If you are serious about playing good golf well into the future, working on your rhythm is something that should be at the top of your priority list. While most people are not lucky enough to get to work directly with a top teaching professional like Eddie Merrins, you can still learn from his lessons by taking to hear the importance of rhythm. During your next practice session, dedicate yourself to working on using a smooth rhythm from the start of your swing on through to the finish. Forget about your positions, and simply work on being as smooth as you can throughout the swing. By swinging the handle in an even, rhythmic fashion, you may find that the rest of those positions largely take care of themselves.

Think about it this way – if you had to put your body in certain positions during the swing in order to succeed, wouldn't every swing on Tour look exactly the same? Of course, they don't. You can see 100 different types of swings when you watch 100 golfers play in a tournament, but all of them have great rhythm. To move your game in the right direction, copy the thing that is common among all of the top players. Place maximum importance on swinging with a nice tempo on each shot that you hit and your results are going to be satisfying.

There is another benefit to working on your rhythm that goes beyond the simple quality of your ball striking. Those players with great rhythm are also more likely to hold up well under pressure, which is a key part of playing good golf. You probably think about pressure as being something that the pros have to deal with in big tournaments, but you might not realize that is applies to you just as much. Anytime you play a round of golf, you are going to face some degree of pressure. You want to do your best and post the lowest score possible, so you are going to get a little nervous when you face a difficult tee shot or a dangerous approach over water. How you handle yourself in those pressure moments will go a long way toward determining the quality of your play round after round.

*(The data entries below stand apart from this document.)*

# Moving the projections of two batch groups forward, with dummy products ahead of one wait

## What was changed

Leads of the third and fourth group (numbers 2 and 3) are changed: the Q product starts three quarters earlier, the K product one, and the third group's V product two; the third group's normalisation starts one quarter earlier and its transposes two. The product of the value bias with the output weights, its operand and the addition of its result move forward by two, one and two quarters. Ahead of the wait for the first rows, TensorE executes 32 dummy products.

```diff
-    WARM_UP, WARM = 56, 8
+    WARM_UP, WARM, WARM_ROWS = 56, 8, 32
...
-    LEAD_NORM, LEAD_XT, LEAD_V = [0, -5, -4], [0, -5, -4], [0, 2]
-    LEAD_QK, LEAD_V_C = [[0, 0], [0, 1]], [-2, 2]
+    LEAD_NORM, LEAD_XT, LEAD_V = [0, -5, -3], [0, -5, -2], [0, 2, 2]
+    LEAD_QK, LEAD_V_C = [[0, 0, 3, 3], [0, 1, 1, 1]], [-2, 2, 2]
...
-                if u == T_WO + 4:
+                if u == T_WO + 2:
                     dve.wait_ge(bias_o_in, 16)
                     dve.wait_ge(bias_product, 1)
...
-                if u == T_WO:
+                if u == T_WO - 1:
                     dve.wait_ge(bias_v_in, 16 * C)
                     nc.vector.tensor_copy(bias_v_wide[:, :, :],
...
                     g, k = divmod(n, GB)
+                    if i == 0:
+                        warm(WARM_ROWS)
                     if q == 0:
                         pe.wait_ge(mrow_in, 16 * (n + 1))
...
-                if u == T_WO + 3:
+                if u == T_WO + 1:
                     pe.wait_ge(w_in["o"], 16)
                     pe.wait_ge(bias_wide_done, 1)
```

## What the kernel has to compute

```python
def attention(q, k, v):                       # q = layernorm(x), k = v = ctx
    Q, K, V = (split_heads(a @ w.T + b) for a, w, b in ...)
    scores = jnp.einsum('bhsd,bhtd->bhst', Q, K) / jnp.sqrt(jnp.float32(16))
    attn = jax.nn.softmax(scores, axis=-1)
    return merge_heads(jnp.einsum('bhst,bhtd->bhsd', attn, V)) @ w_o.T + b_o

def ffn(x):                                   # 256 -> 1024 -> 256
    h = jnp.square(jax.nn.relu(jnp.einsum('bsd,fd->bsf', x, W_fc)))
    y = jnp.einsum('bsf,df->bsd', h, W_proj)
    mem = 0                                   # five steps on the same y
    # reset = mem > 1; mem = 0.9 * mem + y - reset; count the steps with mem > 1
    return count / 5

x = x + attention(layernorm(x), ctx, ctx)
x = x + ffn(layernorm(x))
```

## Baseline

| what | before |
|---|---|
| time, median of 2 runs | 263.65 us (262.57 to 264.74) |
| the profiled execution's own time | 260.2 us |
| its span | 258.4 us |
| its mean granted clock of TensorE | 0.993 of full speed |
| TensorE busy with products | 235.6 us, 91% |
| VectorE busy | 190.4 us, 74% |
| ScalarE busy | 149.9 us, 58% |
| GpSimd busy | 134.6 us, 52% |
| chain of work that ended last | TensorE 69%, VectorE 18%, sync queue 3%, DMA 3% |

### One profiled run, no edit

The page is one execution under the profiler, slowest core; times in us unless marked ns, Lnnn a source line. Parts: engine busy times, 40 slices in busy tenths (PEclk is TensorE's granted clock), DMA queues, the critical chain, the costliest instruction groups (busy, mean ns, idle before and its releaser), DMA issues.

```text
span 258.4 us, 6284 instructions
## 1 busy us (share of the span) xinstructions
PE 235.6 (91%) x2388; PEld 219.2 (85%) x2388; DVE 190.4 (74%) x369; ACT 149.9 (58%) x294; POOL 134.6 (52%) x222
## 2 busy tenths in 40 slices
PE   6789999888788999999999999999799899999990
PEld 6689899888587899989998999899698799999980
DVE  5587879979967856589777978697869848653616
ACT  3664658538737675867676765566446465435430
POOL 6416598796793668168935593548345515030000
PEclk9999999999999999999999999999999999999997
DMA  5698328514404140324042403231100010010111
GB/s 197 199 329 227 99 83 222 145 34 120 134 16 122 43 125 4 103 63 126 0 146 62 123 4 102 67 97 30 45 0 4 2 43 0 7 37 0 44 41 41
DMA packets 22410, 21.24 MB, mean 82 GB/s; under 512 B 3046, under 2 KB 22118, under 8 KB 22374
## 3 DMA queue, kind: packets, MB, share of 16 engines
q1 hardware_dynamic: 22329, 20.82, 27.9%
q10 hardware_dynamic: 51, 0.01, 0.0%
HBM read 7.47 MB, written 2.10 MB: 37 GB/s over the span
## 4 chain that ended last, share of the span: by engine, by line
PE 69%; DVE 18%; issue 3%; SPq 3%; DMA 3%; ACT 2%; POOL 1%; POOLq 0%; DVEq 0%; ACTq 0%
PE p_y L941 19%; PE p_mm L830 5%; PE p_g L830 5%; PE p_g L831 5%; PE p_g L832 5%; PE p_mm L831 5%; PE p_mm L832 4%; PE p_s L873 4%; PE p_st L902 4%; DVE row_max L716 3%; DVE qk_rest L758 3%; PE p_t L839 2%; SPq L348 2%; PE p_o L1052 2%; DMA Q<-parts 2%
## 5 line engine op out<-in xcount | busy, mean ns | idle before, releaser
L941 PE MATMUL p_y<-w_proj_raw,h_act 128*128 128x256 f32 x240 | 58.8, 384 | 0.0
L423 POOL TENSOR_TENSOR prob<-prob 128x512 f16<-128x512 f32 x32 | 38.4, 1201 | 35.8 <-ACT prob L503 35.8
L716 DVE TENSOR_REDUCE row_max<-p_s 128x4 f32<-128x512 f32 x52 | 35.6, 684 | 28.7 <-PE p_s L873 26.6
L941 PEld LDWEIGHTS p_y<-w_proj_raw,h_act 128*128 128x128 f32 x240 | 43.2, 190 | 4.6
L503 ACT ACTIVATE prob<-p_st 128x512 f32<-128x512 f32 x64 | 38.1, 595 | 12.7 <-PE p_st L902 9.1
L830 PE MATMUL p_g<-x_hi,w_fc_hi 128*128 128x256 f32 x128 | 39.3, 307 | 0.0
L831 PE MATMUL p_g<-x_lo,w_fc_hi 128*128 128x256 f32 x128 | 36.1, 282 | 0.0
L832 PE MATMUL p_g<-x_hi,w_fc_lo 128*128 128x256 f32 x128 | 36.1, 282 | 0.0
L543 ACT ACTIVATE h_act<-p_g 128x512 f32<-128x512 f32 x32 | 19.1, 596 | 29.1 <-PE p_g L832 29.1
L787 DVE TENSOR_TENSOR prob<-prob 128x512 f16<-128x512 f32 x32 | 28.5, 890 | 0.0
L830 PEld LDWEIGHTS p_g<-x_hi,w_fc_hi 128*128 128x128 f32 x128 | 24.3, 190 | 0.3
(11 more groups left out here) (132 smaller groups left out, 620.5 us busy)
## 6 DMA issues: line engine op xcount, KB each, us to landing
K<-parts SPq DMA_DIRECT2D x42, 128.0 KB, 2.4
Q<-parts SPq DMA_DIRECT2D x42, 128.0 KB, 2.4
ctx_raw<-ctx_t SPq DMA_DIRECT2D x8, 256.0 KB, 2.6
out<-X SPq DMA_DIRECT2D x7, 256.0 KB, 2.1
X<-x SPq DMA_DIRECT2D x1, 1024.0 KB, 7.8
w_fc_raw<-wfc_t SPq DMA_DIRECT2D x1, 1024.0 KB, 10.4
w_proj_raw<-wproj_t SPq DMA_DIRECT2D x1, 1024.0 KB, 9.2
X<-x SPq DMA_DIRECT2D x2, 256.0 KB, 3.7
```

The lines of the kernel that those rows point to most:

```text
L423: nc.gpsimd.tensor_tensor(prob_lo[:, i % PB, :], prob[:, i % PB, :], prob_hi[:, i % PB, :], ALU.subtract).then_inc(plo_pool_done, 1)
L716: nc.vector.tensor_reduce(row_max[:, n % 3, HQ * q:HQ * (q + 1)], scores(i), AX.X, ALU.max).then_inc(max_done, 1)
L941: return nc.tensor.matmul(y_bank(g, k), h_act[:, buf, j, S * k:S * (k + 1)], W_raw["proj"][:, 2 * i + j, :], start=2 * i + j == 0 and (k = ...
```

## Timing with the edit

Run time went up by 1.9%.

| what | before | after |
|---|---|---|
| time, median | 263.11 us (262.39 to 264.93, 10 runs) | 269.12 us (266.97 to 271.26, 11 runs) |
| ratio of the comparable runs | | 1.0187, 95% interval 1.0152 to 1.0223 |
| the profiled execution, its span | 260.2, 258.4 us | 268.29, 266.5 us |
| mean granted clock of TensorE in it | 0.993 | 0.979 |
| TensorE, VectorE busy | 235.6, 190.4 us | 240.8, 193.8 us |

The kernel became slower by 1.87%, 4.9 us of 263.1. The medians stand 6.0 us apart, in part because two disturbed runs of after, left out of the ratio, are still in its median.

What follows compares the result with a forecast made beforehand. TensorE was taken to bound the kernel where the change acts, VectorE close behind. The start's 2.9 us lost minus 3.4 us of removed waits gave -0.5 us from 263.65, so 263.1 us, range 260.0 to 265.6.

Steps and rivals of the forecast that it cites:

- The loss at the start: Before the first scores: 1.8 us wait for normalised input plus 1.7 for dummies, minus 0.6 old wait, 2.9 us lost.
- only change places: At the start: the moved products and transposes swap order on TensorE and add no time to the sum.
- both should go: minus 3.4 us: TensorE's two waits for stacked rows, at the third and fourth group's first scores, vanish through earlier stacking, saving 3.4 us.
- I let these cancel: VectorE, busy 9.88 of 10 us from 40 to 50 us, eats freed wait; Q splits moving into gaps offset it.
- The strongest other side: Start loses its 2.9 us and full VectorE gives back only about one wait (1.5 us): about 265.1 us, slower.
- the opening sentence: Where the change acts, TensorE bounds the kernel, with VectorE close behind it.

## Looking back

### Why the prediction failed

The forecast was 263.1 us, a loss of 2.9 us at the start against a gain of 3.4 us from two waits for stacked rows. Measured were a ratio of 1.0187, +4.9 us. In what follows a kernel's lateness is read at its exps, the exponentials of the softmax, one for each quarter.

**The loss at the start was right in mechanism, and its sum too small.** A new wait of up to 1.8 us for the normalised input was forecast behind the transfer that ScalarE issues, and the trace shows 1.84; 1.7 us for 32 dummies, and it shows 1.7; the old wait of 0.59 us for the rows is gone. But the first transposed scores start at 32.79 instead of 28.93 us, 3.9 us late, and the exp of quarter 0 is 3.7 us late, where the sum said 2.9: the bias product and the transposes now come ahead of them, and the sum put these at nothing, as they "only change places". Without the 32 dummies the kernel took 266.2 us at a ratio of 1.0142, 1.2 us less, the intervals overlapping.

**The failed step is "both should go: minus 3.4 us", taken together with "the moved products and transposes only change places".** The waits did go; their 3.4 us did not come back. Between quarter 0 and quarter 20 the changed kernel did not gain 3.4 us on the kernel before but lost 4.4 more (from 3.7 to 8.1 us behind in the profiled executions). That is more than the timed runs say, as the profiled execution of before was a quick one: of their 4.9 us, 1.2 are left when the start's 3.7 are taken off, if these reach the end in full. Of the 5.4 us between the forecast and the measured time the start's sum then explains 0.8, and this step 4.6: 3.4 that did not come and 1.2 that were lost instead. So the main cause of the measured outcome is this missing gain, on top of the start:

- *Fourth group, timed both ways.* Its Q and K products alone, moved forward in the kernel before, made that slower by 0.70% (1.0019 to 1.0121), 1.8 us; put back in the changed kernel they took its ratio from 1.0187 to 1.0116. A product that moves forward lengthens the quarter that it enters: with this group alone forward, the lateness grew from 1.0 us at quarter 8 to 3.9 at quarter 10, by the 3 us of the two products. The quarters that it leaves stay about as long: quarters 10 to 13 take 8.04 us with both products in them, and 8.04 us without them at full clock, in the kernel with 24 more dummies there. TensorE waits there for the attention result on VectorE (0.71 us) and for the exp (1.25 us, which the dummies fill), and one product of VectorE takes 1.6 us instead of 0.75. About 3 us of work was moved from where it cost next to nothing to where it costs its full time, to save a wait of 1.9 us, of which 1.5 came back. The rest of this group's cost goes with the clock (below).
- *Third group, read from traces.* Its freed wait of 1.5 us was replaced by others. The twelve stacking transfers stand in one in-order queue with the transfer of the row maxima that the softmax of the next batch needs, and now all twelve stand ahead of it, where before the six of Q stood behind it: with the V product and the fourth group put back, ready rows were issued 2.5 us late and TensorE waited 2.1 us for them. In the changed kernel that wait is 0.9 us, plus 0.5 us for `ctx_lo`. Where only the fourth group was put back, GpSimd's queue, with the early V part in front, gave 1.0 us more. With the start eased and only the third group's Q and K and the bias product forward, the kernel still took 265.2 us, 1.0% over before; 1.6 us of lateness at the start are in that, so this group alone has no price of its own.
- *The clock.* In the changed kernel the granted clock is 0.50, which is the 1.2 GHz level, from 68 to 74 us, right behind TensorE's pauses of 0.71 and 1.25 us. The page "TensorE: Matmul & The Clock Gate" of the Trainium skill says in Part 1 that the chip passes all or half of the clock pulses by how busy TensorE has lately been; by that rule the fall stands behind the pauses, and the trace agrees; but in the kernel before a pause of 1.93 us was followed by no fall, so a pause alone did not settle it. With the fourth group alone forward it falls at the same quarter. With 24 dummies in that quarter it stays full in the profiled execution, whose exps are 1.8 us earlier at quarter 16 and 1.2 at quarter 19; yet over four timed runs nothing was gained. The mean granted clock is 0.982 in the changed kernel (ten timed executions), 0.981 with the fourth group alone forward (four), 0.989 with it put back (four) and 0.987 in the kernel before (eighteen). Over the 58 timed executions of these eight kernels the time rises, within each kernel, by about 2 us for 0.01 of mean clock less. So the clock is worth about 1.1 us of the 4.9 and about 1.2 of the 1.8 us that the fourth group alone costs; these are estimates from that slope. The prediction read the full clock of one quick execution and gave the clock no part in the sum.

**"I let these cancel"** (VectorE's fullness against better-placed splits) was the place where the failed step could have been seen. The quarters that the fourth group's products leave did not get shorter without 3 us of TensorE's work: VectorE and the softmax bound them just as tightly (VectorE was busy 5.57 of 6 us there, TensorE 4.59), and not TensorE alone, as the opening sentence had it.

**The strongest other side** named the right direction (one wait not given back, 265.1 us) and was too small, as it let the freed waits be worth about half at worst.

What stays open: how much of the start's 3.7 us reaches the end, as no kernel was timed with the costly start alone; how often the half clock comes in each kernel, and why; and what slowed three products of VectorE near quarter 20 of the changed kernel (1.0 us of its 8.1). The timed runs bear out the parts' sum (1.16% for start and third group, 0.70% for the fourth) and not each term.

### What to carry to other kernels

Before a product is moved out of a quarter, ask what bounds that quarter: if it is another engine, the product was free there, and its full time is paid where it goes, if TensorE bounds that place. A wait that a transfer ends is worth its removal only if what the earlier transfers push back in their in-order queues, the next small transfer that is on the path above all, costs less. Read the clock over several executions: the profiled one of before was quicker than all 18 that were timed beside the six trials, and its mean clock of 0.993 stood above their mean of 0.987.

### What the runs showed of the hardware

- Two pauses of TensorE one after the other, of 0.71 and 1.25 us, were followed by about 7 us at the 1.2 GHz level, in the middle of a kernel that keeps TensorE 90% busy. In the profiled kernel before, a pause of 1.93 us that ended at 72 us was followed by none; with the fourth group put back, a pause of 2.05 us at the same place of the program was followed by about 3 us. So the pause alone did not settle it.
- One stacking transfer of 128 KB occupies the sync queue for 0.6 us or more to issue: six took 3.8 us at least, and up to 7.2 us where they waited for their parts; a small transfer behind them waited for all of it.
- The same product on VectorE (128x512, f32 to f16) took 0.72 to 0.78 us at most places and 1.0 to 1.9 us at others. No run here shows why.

Good tempo helps you to deal with the pressures of playing golf because your tempo is likely to carry you through even when your mechanics start to break down a bit. It is common to make technical mistakes in the swing when you get nervous, and those mistakes can potentially lead to terrible results. However, if you are able to swing the club with a nice rhythm, you should be able to overcome those mistakes and still have your swings lead to reasonable outcomes. If you have had trouble performing in the clutch during previous rounds, make sure to spend some time working on your rhythm on the driving range. Most players find that an improvement in rhythm is all they need to start coming up big when the pressure is on.

Forearms, Not the Hands

Forearms, Not the Hands



You might think that in promoting a method that asks the golfer to swing the handle, Eddie Merrins is telling players to use their hands to control the swing – however that really isn't the case. A swing that is controlled by manipulating the hands will rarely be successful on any level, as it requires tremendous eye-hand coordination to time up your release properly while using your hands to guide the club. On the contrary, much of this method is focused on using the forearms throughout the swing to control the handle – and the rest of the club by extension.

While this is a concept that is foreign to many golfers, even experienced players, focusing on the forearms is an effective way to think about the swing. Since the movement of your forearms is going to be mimicked by the club head as you swing back and through, you can use your forearms to control the club head nicely. Specifically, rotating your forearms through the hitting area will cause the club head to release and you may find you are able to strike plenty of powerful and accurate shots in this manner. By keeping your hands relatively quiet and using your forearms to control the action, you should produce a consistent and reliable swing path that only gets better with time and practice.

Another one of the points that Merrins likes to make which relates to the positioning of your forearms is the path that the handle of the club takes down toward impact. As you swing down from the top, think about pointing the butt end of the grip at the target line you have picked out for the shot. By swinging down on this path, you can send the club head directly into the back of the ball on an excellent plane. Most amateur golfers swing down from 'above' this plane, which leads to an outside-in path, and often a slice.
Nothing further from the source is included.